Modeling AI governance as a general-sum Stackelberg game directly addresses the core research question: how to structure and analyze the strategic, asymmetric, and sequential interactions between regulators and AI firms. By formalizing leader–follower roles and best-response dynamics, the framework captures real-world timing and incentives, improving upon simultaneous-play abstractions.

The dual-setting approach clarifies why different governance regimes are appropriate across domains and capabilities: market-driven exploration suits low-stakes civil contexts, whereas regulator-first strategies align with high-stakes or highly capable AI systems where externalities and catastrophic risks loom larger. This mapping translates into actionable policy guidance regarding who should commit first and what objectives to encode.

The instantiations (incentive games and Stackelberg MDPs) show the framework’s practical utility. Incentive design formalizes the use of subsidies, standards, and penalties to steer firms toward socially aligned actions while potentially improving regulator utility at equilibrium. The Stackelberg MDP captures the sequential nature of firm behavior under regulatory commitments, making it suitable for domains where deployment unfolds over time (e.g., staged rollouts in autonomous driving).

Overall, the framework’s significance lies in offering a unified, quantitative foundation for governance design that can integrate technical metrics (μ), regulatory constraints (ω), and economic incentives, while remaining flexible enough to incorporate advances in RL-based policy optimization and bilevel methods. This contributes to a shift toward AI-driven methods in technology policy, aiming to balance innovation with safety, ethics, fairness, and social welfare.

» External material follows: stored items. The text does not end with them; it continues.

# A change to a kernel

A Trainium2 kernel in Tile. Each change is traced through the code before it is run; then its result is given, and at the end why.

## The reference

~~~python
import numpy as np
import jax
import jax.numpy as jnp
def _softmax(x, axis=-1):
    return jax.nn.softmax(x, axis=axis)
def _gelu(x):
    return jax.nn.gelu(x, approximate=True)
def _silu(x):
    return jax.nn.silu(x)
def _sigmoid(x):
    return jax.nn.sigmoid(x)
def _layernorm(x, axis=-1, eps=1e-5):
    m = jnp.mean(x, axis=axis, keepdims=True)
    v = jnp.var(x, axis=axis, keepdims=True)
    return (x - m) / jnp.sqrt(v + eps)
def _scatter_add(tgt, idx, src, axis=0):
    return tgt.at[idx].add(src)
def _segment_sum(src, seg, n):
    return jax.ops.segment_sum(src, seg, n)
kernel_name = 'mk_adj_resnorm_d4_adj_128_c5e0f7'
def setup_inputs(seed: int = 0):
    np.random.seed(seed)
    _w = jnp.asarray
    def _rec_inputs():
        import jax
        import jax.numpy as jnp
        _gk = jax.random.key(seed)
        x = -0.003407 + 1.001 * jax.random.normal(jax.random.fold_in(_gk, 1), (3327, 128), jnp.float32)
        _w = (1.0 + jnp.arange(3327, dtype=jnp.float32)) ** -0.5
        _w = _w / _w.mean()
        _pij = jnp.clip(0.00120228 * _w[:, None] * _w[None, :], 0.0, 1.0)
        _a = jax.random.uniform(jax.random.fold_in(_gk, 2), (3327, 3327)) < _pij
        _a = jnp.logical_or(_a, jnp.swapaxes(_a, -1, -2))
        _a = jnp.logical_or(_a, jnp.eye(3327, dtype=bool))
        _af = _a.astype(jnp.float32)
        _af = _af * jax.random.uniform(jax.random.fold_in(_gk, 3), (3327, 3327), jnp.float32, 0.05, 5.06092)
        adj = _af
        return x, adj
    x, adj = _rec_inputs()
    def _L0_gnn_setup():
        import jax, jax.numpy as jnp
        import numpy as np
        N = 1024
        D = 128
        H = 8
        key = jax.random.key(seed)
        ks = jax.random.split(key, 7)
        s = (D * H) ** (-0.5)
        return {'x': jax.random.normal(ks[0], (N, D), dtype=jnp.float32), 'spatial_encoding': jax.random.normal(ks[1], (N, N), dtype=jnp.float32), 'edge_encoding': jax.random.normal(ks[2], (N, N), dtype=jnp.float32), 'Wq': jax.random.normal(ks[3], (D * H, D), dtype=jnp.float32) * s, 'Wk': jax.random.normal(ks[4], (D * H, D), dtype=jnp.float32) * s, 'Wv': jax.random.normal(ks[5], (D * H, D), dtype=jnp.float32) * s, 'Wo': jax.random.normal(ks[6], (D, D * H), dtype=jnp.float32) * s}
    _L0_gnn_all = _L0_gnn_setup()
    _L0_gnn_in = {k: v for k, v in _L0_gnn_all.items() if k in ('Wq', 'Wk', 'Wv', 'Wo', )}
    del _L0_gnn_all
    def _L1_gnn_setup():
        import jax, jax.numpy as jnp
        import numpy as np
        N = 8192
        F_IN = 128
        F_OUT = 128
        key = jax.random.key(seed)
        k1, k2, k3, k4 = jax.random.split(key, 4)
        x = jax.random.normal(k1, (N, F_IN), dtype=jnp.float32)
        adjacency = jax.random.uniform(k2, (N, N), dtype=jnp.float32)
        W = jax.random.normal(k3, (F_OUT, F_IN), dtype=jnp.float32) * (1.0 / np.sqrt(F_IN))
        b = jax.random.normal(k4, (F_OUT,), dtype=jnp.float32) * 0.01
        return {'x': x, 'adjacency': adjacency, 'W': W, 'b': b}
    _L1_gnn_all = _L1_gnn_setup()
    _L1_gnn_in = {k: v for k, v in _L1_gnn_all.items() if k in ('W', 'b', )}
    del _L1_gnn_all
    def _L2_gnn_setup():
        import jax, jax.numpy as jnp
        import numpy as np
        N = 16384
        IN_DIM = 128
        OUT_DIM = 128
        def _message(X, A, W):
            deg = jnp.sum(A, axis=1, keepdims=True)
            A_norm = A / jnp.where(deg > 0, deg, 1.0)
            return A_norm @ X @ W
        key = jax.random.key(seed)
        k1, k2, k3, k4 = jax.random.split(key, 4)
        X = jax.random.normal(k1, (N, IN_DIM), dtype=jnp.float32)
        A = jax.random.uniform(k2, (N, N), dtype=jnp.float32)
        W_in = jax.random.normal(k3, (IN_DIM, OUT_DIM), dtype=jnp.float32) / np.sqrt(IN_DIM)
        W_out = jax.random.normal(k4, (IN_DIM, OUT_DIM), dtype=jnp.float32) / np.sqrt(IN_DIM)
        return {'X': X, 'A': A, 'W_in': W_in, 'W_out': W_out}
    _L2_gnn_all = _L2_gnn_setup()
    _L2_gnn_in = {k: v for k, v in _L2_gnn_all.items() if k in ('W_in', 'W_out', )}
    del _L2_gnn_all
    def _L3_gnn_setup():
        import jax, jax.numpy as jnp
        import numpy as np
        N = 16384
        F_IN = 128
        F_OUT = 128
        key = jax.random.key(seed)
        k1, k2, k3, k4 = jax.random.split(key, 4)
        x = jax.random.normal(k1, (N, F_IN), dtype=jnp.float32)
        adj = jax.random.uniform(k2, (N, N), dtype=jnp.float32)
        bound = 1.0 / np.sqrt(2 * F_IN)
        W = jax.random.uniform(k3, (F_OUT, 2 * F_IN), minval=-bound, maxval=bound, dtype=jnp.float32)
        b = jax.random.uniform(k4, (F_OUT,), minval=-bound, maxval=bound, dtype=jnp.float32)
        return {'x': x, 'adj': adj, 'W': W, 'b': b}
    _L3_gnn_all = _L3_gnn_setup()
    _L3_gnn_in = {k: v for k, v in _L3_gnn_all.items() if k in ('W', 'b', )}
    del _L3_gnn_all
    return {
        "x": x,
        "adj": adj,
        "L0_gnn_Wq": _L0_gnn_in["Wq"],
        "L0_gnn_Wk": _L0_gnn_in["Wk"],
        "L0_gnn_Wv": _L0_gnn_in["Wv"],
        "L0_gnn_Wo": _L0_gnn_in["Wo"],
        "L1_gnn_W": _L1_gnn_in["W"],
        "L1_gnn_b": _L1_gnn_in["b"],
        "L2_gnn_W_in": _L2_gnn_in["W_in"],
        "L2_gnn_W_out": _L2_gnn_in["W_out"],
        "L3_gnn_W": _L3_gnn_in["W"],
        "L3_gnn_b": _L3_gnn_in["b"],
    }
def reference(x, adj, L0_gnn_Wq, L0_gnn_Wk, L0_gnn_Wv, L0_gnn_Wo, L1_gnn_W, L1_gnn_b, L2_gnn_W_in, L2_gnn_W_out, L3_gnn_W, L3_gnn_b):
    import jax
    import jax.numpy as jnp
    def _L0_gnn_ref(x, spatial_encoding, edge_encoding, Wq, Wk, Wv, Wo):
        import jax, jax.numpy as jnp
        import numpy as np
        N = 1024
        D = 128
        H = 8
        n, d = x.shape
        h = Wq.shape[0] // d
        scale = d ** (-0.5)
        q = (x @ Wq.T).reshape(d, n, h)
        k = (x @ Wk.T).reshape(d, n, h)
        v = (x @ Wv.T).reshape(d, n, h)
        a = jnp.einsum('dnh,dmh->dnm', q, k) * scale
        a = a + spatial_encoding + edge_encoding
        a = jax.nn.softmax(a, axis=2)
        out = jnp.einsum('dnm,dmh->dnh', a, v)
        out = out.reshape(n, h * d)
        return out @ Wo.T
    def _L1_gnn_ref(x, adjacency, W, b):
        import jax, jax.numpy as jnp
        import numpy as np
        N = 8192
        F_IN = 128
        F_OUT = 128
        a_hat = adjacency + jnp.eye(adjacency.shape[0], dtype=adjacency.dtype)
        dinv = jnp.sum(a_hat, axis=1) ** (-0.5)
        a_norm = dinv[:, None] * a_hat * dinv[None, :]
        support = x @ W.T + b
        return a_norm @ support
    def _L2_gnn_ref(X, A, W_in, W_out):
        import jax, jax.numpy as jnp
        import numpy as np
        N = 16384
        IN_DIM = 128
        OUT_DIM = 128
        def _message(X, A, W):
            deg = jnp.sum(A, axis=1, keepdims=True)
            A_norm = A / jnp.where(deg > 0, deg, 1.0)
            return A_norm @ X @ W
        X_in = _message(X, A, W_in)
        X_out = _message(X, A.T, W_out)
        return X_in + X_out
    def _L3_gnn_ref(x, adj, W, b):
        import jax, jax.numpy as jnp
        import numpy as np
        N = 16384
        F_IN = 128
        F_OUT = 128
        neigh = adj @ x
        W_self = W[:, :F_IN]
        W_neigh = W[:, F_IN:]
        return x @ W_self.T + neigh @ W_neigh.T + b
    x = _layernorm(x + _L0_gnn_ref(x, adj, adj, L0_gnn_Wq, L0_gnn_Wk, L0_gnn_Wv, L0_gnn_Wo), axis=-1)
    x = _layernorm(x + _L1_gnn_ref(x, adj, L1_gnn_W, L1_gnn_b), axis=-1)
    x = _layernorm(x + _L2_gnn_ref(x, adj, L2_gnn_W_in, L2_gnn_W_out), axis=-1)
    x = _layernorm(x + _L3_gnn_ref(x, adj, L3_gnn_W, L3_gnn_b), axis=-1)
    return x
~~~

The paper introduces a unified, game-theoretic framework for AI governance that models regulator–firm interactions as general-sum Stackelberg games, highlighting the importance of asymmetric roles and action timing. It proposes two governance settings—firms-as-leader and regulator-as-leader—mapped respectively to civil versus safety-critical/military domains, and recommends selecting between them based on an AI capability threshold. The framework is instantiated through incentive games (to formalize incentive-based policy tools) and Stackelberg MDPs (to capture firms’ sequential decision-making under regulatory commitment), demonstrating generality and flexibility.

Future directions include: (1) operationalizing the framework by training an AI governor with deep reinforcement learning to learn dynamic, adaptive regulatory policies that balance innovation and social welfare; (2) developing robust metrics for μ to assess AI performance across safety, fairness, privacy, robustness, explainability, and security; (3) extending to multiple followers and richer market structures; (4) enhancing computational methods for (local) Stackelberg equilibrium in general-sum settings; and (5) conducting domain-specific case studies (e.g., autonomous driving) to validate and refine the approach.

• Scope limitations: Formal existence results and comprehensive methods for computing Stackelberg equilibria are outside the scope; equilibrium computation is only sketched at a high level.
• Modeling simplifications: Analysis focuses on normal-form, general-sum games with optimistic tie-breaking and a single leader–follower pair, leaving multiple followers/leaders and pessimistic tie-breaking for future work.
• Domain dependence: Objective functions J and L are not one-size-fits-all and must be tailored to specific domains; the paper does not provide complete, domain-specific formulations.
• Metrics maturity: The performance vector μ covers key dimensions (performance, robustness, explainability, fairness, privacy, security), but improved measurement and validation metrics are identified as future work.
• Capability threshold: The notion of an AI capability threshold is proposed but not formally defined or operationalized within this work.
• Empirical validation: No empirical experiments or case studies are presented; real-world validation and simulation-based evaluation are left for future research.